Stripe just made its Link wallet a lot more useful for anyone who’s been experimenting with AI agents that need to buy things. The company announced today that Link, which already handles stored cards, bank accounts, and subscriptions for human users, now supports autonomous AI agents with custom approval flows.
This is one of those announcements that sounds dry on paper but actually addresses a real pain point. If you’ve tried to let an AI agent book a flight, order supplies, or pay for an API subscription, you’ve probably run into the problem of giving it too much access or none at all. Link’s approach is to let you authorize specific spending limits and approval rules, so the agent can act without you having to rubber-stamp every single transaction.
The way it works is straightforward. You connect your payment methods to Link, then set up an “agent profile” with spending caps, merchant whitelists, and approval triggers. When the agent needs to pay for something, Link checks the request against those rules. If it’s within bounds, the payment goes through. If it’s above a threshold or to an unfamiliar vendor, you get a push notification to approve or deny.
This is higher than I expected from Stripe in terms of practical AI integration. A lot of companies are still trying to figure out how to let AI agents spend money without creating a security nightmare. Stripe’s solution isn’t revolutionary — approval flows have existed for corporate cards and parental controls for years — but applying them to AI agents in a structured way is smart. It keeps the human in the loop without requiring constant babysitting.

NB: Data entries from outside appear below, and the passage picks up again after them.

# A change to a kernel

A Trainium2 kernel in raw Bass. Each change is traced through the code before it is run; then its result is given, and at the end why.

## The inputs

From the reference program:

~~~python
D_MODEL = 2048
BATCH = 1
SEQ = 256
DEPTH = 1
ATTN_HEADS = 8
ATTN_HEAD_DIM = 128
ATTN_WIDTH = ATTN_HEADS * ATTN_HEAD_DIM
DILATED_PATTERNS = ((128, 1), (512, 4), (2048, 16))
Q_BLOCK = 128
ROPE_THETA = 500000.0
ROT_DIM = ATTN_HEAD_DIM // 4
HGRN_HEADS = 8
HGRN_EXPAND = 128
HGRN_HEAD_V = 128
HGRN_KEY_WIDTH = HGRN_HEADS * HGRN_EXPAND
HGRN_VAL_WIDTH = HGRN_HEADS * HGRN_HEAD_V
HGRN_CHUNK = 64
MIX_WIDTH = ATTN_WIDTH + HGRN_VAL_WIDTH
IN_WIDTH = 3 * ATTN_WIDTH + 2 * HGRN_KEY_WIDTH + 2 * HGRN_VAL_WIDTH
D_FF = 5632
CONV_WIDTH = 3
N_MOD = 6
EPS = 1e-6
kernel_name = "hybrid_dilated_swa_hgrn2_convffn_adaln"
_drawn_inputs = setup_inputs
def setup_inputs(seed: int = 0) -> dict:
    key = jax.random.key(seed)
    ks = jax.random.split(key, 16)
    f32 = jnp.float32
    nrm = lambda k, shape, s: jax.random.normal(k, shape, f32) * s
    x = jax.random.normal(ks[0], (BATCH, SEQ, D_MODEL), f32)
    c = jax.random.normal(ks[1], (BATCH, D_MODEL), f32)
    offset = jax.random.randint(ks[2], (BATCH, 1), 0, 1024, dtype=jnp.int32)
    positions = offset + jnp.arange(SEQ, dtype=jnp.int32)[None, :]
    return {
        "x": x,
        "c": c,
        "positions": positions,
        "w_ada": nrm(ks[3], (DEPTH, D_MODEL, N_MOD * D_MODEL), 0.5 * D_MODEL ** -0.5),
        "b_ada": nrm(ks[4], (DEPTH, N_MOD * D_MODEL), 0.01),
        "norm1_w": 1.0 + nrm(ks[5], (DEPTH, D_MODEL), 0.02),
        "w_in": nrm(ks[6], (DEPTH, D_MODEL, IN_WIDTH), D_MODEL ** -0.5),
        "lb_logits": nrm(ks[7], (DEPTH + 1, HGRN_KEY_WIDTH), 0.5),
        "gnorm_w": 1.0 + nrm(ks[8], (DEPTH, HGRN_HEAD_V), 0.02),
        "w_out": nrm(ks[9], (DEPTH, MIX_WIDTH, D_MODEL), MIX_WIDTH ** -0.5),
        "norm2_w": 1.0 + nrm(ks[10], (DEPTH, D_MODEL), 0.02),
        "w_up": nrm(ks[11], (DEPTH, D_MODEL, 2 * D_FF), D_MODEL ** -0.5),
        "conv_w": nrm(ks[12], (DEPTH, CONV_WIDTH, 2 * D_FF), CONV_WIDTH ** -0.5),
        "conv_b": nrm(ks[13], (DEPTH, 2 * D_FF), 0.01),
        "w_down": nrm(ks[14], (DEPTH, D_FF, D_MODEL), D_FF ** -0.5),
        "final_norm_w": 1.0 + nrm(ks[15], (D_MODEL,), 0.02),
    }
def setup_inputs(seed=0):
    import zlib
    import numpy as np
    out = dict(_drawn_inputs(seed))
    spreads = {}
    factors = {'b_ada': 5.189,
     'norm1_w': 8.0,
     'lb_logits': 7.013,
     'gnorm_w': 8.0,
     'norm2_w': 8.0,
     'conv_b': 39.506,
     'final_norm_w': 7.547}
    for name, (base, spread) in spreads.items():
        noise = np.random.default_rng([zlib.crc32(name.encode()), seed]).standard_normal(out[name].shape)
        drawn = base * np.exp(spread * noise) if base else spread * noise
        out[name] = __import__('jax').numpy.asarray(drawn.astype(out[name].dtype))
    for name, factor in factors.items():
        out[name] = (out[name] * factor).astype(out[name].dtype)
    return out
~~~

What I like about this is that it doesn’t pretend AI agents are ready to be fully autonomous with your wallet. Stripe is being realistic: let the agent handle routine, low-risk payments, but flag anything unusual. That’s the right balance for 2026. The technology isn’t there yet to trust an AI with unlimited spending authority, and pretending otherwise would be irresponsible.

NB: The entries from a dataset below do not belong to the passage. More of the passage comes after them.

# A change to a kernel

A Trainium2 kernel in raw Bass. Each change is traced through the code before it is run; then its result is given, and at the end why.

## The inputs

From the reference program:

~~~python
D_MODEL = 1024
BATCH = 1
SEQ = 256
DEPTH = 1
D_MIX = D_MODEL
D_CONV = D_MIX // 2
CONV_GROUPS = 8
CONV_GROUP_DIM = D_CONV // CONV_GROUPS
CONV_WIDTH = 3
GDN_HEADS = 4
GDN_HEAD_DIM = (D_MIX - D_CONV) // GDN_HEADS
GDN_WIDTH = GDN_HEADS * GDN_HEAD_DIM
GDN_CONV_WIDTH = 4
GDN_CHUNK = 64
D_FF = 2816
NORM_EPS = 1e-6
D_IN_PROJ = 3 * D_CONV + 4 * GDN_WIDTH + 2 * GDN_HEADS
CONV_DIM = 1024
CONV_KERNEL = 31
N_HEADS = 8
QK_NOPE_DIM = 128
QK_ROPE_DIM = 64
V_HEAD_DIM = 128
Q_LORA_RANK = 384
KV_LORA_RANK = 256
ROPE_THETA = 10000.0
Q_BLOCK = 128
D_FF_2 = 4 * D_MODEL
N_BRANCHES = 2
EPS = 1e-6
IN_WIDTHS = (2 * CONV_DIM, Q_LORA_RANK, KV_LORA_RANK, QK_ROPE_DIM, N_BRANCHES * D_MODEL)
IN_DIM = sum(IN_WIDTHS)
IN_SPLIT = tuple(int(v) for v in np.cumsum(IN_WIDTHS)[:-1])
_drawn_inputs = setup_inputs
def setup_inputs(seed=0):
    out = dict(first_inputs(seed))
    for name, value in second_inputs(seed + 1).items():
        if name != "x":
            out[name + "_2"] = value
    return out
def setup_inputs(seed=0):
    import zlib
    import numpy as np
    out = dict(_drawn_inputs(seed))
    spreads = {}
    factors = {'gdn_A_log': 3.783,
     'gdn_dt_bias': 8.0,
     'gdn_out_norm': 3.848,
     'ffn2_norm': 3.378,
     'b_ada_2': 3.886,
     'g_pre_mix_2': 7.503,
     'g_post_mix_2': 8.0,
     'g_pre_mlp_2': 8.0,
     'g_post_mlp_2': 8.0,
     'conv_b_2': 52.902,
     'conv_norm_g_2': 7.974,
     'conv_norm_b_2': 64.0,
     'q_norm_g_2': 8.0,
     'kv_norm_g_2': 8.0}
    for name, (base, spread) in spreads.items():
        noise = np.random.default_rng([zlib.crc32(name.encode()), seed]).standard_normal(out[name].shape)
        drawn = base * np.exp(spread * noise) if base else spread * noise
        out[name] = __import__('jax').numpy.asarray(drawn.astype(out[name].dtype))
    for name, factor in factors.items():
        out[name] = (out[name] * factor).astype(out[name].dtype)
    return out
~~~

There are some limitations worth noting. Link is US-only for now, though Stripe says international expansion is on the roadmap. You also need to have a Link account already set up, which means this only helps if you’re already in Stripe’s ecosystem. And the approval flow is currently limited to push notifications — no SMS fallback, no email-based approvals. If you miss the notification, the payment just fails.

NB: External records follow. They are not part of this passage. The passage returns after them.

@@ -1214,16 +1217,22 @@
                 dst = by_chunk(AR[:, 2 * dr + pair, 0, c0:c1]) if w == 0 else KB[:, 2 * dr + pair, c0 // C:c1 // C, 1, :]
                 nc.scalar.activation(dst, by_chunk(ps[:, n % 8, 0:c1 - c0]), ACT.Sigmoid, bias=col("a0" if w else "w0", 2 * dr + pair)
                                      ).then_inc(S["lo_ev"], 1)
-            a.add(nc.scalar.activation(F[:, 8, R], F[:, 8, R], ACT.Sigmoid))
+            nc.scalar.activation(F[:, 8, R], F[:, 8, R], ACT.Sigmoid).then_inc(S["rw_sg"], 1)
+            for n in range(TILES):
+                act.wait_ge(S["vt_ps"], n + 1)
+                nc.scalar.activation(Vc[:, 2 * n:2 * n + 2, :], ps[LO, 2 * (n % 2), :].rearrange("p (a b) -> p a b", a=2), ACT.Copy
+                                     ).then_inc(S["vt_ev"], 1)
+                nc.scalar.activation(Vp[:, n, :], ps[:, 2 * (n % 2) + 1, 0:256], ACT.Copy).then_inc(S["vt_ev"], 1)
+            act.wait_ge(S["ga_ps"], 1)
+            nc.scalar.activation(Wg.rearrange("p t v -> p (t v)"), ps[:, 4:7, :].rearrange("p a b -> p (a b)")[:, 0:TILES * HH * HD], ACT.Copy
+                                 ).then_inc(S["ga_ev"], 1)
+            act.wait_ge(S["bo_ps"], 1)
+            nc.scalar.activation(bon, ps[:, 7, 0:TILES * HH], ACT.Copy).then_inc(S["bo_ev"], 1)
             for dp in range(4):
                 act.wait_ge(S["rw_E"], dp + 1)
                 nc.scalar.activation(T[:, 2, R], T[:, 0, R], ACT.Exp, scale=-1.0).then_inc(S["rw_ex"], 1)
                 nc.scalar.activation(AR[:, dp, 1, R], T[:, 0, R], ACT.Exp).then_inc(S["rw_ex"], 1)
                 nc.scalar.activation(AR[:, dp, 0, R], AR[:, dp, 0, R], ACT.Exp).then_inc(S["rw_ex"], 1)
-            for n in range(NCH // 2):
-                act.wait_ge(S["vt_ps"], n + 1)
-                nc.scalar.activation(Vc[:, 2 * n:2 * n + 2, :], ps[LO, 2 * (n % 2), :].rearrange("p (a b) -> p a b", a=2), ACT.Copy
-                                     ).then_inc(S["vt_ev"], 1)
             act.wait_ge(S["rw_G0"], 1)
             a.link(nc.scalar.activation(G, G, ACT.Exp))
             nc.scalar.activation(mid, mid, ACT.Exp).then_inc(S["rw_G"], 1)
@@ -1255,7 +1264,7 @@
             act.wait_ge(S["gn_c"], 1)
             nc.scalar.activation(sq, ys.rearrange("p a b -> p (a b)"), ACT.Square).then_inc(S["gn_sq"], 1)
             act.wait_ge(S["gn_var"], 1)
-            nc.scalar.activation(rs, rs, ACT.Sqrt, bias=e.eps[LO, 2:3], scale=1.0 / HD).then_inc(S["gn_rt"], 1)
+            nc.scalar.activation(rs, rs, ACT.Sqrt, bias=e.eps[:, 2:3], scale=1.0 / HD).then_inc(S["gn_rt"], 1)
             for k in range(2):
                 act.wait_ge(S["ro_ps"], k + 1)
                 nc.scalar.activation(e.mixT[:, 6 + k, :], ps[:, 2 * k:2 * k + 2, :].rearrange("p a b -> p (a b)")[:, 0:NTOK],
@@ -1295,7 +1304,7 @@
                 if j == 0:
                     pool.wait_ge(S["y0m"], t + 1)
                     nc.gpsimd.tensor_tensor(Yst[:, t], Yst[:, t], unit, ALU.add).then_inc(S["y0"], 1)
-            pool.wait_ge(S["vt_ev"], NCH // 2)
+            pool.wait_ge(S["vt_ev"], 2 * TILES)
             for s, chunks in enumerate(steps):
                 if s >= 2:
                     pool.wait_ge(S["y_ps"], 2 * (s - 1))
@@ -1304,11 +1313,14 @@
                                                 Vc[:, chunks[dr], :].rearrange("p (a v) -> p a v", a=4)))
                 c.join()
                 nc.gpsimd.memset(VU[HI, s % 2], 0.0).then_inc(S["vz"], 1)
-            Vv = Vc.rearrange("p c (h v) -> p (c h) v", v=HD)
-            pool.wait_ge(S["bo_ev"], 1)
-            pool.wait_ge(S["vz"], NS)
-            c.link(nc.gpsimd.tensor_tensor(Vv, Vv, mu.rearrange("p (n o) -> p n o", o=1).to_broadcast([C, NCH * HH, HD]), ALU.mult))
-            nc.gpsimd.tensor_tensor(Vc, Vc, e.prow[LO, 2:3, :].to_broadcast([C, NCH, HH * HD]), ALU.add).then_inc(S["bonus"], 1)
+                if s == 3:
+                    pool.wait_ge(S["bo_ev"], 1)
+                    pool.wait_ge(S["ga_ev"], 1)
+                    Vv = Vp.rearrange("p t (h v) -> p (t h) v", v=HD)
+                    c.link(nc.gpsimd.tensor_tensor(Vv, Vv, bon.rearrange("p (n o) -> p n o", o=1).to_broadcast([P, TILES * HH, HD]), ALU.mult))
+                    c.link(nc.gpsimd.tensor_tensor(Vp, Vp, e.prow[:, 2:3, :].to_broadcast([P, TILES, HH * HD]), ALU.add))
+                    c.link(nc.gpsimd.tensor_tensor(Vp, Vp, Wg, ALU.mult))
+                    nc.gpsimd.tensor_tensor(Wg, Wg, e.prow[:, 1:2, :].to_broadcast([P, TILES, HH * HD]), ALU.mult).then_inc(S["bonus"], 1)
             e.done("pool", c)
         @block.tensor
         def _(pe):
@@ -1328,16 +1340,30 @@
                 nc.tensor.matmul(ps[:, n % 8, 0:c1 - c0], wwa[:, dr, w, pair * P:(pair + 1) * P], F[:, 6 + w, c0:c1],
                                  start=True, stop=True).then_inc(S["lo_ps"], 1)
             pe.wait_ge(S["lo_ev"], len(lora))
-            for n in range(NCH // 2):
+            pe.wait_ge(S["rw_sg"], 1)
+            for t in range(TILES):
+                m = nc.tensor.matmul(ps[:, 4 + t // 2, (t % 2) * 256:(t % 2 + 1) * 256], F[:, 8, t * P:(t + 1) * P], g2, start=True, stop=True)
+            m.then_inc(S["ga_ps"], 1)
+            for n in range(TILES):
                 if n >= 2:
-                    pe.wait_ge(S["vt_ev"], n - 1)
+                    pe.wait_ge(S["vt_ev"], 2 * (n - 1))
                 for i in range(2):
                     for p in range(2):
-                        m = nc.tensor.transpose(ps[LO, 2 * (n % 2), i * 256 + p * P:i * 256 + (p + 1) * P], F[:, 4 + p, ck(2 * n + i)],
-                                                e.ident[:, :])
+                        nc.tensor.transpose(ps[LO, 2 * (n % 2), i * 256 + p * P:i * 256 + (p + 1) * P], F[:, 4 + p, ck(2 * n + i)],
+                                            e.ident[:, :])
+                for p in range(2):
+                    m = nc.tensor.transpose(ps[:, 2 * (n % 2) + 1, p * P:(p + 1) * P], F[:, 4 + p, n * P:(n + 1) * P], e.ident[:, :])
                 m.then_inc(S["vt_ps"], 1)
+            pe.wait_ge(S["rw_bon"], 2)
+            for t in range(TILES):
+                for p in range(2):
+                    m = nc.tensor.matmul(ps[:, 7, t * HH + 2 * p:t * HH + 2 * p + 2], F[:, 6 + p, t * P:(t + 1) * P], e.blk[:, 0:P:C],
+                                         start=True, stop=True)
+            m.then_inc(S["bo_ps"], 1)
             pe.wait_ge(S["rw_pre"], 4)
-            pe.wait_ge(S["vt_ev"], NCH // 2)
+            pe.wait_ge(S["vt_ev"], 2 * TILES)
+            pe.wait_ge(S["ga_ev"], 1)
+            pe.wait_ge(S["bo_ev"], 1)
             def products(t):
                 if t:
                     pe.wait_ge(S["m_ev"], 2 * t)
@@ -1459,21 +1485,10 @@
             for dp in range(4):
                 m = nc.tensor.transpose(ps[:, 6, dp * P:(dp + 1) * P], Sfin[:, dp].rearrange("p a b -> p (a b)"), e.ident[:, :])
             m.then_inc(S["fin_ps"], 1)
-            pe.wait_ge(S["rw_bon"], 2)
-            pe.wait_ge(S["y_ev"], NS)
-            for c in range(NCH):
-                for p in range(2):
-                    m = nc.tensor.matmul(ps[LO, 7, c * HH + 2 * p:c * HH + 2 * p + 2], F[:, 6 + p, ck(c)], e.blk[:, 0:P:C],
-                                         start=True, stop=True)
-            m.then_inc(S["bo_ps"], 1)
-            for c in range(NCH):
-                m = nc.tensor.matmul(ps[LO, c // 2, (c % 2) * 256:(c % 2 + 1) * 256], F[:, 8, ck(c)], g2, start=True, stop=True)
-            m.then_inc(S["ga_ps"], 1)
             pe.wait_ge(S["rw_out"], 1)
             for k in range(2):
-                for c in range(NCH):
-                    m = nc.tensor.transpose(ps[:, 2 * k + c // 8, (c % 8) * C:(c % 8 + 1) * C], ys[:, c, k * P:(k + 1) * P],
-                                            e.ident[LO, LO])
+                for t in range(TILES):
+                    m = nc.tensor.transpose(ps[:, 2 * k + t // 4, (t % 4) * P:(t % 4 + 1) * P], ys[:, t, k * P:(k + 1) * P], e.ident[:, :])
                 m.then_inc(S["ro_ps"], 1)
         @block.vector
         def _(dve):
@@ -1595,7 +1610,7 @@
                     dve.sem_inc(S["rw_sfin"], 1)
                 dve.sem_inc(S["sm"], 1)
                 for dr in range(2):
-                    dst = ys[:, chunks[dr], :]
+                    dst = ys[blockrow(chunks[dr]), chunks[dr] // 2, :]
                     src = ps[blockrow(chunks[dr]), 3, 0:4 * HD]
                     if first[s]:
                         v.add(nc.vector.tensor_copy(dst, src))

But for developers building AI agents that need to buy things, this removes a major friction point. Instead of building custom payment infrastructure or handing over API keys with unlimited access, you get a managed solution that Stripe handles. I’ve seen teams hack together solutions using prepaid cards with low balances or virtual card APIs, but those are brittle. This is cleaner.
Stripe is also positioning this for business use cases, not just consumer wallets. Think about an AI procurement agent that orders office supplies, or an AI research assistant that pays for data subscriptions. The approval flows can be tied to team budgets and manager oversight, which makes it viable for companies that are nervous about letting AI touch their payment systems.
The timing makes sense. AI agents are moving from demo projects to production deployments, and payments are one of those boring but essential pieces that nobody wants to build from scratch. Stripe has the infrastructure and the trust to make this work. Whether other wallet providers follow suit remains to be seen, but this feels like the kind of feature that will become table stakes within a couple of years.